2008'ten beri yazdıklarımızın üzerine, bu sezonki 5 yazımdan alıntılar:
"Yönetim kurulu diye bir şey yok. Tek bir kişinin, yanındaki menajerle beraber kişisel kararları var. Bu kararlar geçen sezon başında çok tartışmalıydı; sonra toparladılar ve yaptıkları hamleler işe yaradı. (...)
Yaşlı futbolcuların en iyi yapığı şey, bu operasyonlar. Geçen yıl bizi son ana kadar taşıyan yaşlı grubun bu yıl neler yapacağı tartışmalı."
"Takım içi uyum, arkadaşlık, saha dışı ilişkiler, yıllardır bildiğimiz gibi, her zaman saha içindeki 90 dakikadan çok daha önemli. Dışarıda neler oluyor? Takımın havası nasıl? Hafta içi antrenmanlar, takımın kalitesini artırıyor mu yoksa sadece ter mi atıyorlar?"
"Beklediğimiz Demirspor hala yok ortada. (...) Şapkadan tavşan çıkararak, anlık kişisel performanslarla ayakta kalmaya devam ediyoruz. "

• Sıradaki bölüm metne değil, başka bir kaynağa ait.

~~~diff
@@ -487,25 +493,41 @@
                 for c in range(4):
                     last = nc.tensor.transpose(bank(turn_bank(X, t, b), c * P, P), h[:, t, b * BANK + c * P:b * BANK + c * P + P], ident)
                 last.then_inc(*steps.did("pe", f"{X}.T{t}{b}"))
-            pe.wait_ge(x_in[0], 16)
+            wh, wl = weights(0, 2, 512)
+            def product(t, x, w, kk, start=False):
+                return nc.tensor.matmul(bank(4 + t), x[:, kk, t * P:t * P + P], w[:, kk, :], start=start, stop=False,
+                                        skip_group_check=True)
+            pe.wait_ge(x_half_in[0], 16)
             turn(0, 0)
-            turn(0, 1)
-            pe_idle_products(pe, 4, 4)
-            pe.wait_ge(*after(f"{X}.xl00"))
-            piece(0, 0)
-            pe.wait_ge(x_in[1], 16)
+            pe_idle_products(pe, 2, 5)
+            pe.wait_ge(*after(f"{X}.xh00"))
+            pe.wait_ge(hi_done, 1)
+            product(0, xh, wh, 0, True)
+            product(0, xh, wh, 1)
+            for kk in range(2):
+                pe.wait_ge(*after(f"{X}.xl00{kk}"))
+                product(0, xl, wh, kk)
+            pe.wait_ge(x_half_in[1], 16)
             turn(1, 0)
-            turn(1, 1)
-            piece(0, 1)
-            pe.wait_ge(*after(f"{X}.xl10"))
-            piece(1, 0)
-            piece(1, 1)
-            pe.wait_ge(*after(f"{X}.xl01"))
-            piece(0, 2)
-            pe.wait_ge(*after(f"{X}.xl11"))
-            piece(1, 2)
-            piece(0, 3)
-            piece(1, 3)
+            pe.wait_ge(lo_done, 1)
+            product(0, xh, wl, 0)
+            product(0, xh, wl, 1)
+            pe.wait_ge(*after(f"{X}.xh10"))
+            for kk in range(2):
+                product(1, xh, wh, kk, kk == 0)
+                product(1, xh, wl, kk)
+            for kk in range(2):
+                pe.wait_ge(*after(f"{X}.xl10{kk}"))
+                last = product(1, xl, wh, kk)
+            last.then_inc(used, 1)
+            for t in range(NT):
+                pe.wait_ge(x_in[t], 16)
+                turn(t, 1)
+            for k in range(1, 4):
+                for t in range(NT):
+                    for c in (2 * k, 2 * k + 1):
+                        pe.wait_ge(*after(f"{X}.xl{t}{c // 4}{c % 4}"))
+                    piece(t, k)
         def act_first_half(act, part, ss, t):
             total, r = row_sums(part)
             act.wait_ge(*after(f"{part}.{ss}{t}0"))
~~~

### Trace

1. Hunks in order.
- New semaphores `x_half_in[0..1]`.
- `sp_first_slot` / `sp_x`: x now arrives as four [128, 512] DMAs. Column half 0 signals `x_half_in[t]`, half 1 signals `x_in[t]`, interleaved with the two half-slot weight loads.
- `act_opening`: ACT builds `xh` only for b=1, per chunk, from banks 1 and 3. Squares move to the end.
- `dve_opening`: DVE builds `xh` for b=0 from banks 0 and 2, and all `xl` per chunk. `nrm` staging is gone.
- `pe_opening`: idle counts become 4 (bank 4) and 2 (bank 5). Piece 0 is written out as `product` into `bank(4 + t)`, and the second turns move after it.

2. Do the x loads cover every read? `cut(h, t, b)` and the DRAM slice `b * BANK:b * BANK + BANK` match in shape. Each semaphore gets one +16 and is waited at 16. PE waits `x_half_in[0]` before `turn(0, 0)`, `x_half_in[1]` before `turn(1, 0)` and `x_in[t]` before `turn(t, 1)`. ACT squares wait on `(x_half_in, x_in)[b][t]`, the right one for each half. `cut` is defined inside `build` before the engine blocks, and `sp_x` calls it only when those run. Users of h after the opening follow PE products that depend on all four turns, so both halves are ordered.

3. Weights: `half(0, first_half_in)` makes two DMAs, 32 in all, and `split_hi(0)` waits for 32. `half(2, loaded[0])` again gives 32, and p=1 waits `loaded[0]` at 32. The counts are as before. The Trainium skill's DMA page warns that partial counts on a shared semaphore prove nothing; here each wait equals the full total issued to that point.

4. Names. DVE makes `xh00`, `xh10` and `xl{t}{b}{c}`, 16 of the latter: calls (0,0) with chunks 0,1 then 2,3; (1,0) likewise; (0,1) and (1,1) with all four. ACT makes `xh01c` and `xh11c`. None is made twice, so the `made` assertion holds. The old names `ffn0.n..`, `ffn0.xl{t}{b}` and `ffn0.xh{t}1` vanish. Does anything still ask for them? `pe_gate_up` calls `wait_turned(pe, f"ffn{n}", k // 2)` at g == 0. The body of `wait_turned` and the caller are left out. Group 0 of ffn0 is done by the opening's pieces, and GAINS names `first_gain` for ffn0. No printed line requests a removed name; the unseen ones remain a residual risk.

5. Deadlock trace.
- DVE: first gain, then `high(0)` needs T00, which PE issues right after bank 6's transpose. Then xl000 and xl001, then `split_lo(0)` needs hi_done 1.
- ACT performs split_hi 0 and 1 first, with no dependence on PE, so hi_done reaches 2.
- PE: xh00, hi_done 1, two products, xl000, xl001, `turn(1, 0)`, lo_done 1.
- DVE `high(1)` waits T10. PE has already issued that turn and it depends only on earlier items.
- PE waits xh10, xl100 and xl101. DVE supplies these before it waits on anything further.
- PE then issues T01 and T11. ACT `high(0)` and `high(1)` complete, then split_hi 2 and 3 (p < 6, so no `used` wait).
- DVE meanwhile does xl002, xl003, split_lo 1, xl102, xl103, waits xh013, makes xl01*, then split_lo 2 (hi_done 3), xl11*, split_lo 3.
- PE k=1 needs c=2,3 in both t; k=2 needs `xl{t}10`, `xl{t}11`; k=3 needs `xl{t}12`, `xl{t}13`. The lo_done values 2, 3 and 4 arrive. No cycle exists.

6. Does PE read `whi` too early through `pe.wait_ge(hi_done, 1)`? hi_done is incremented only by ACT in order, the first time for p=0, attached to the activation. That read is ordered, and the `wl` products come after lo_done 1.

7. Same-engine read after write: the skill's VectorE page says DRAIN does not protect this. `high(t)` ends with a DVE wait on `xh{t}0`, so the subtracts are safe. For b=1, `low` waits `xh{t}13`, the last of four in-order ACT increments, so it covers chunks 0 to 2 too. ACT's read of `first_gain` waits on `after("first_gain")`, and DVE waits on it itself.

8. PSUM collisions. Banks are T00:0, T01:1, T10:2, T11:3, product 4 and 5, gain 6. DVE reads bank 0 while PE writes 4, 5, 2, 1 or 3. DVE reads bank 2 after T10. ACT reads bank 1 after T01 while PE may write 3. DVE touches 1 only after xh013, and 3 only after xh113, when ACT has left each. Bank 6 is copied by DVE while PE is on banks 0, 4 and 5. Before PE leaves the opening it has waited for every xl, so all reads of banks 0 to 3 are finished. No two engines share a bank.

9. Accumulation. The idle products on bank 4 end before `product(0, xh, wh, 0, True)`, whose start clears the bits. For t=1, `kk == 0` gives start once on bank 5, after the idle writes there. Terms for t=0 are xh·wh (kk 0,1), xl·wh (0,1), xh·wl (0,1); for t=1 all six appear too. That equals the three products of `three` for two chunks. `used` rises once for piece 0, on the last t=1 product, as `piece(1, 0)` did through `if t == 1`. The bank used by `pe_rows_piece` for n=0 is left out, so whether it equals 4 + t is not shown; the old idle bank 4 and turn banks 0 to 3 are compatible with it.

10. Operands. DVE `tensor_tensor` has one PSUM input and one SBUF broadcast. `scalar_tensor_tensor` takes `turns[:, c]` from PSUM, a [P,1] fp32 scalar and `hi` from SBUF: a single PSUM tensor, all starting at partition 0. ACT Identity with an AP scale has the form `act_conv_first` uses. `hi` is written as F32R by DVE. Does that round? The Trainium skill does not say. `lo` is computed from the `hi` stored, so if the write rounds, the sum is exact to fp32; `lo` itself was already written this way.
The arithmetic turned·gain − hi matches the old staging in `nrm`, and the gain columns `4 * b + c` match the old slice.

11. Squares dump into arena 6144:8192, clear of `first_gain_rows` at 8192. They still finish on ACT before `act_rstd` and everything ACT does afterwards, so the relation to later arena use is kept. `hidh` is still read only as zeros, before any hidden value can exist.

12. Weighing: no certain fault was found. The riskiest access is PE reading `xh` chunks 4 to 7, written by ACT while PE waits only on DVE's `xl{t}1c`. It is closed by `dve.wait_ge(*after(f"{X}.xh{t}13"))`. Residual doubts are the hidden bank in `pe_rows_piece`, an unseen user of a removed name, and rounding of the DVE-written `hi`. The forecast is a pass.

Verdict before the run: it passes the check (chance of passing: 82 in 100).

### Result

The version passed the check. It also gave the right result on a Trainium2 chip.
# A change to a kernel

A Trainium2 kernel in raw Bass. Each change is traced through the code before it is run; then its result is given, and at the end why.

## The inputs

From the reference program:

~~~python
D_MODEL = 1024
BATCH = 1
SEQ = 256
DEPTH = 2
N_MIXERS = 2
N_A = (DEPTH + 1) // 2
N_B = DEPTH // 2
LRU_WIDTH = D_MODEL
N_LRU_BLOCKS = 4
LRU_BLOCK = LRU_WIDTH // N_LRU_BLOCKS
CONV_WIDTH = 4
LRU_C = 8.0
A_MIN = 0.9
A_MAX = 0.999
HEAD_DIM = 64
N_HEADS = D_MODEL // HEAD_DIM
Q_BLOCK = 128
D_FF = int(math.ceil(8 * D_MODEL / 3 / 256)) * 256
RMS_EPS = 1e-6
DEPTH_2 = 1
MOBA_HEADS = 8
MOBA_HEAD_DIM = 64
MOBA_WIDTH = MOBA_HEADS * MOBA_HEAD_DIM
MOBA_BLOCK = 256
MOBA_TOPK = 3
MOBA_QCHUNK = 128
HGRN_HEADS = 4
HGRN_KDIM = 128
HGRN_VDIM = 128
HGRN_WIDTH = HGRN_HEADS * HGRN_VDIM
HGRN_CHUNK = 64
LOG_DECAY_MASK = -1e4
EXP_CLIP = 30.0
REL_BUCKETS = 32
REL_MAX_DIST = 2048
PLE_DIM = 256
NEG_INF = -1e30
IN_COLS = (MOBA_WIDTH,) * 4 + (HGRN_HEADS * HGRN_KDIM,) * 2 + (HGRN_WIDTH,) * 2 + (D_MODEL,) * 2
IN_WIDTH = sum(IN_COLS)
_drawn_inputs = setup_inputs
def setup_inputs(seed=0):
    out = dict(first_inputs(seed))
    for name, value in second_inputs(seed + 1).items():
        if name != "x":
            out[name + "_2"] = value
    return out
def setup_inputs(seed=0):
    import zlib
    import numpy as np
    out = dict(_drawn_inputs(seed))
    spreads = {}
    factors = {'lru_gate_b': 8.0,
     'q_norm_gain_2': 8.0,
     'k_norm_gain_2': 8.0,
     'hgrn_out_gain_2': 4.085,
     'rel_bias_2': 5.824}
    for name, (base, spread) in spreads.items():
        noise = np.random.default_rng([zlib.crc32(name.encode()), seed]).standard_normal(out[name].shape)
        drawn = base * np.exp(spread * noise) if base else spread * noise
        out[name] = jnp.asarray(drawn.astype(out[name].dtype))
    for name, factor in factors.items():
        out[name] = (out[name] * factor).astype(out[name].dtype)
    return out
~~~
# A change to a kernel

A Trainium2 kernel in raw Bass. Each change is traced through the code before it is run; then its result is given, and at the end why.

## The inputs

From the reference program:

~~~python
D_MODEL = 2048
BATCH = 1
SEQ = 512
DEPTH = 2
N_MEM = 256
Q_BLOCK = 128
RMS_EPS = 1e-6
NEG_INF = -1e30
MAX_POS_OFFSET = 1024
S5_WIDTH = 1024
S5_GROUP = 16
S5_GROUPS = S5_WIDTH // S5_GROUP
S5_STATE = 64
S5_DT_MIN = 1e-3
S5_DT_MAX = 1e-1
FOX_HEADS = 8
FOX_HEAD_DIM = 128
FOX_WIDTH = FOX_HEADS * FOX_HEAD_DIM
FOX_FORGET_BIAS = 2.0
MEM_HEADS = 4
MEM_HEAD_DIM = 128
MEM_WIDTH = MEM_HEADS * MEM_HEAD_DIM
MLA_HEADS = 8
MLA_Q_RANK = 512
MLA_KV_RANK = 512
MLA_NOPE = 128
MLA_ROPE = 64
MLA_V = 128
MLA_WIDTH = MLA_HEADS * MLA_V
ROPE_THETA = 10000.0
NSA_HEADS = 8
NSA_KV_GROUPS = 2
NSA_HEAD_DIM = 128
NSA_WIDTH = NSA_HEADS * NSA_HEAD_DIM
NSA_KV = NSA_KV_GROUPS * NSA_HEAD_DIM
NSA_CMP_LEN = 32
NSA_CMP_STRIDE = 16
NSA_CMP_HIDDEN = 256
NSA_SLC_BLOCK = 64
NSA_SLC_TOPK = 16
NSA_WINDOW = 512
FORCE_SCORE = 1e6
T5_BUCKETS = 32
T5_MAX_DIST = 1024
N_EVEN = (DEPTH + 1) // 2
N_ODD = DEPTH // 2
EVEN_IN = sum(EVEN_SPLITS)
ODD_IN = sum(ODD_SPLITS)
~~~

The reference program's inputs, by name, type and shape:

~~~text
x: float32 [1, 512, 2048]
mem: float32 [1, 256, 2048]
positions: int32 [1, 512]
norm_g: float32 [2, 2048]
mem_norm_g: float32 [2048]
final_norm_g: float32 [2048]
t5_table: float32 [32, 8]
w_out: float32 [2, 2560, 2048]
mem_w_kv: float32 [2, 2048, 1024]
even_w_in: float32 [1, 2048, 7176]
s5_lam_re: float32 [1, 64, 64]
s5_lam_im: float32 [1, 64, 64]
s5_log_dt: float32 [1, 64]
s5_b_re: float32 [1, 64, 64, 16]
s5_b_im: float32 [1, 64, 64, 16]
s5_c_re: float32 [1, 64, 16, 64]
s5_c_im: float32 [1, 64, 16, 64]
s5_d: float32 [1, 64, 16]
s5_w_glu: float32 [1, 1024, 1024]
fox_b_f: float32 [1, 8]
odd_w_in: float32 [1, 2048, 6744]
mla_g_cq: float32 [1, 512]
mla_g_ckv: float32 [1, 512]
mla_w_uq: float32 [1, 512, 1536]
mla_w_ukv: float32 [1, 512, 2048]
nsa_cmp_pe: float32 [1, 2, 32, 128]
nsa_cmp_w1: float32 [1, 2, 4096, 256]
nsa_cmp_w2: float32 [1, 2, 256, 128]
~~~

"Kadro kalitesinin sahaya yansımadığını, takımın hala rayına oturmadığını artık herkes görüyor. Ümit Özat'ın da bu açık seçik gerçeğe karşı bir şeyler yapması gerekiyor."
"Kaliteli ayakların yarattığı farkın dışında takımın birlikte bir görünümü yok. Kısacası, takım değiliz.
Açıkçası takımın herhangi bir planı, oyun düzeni, sistemi, taktiği yok."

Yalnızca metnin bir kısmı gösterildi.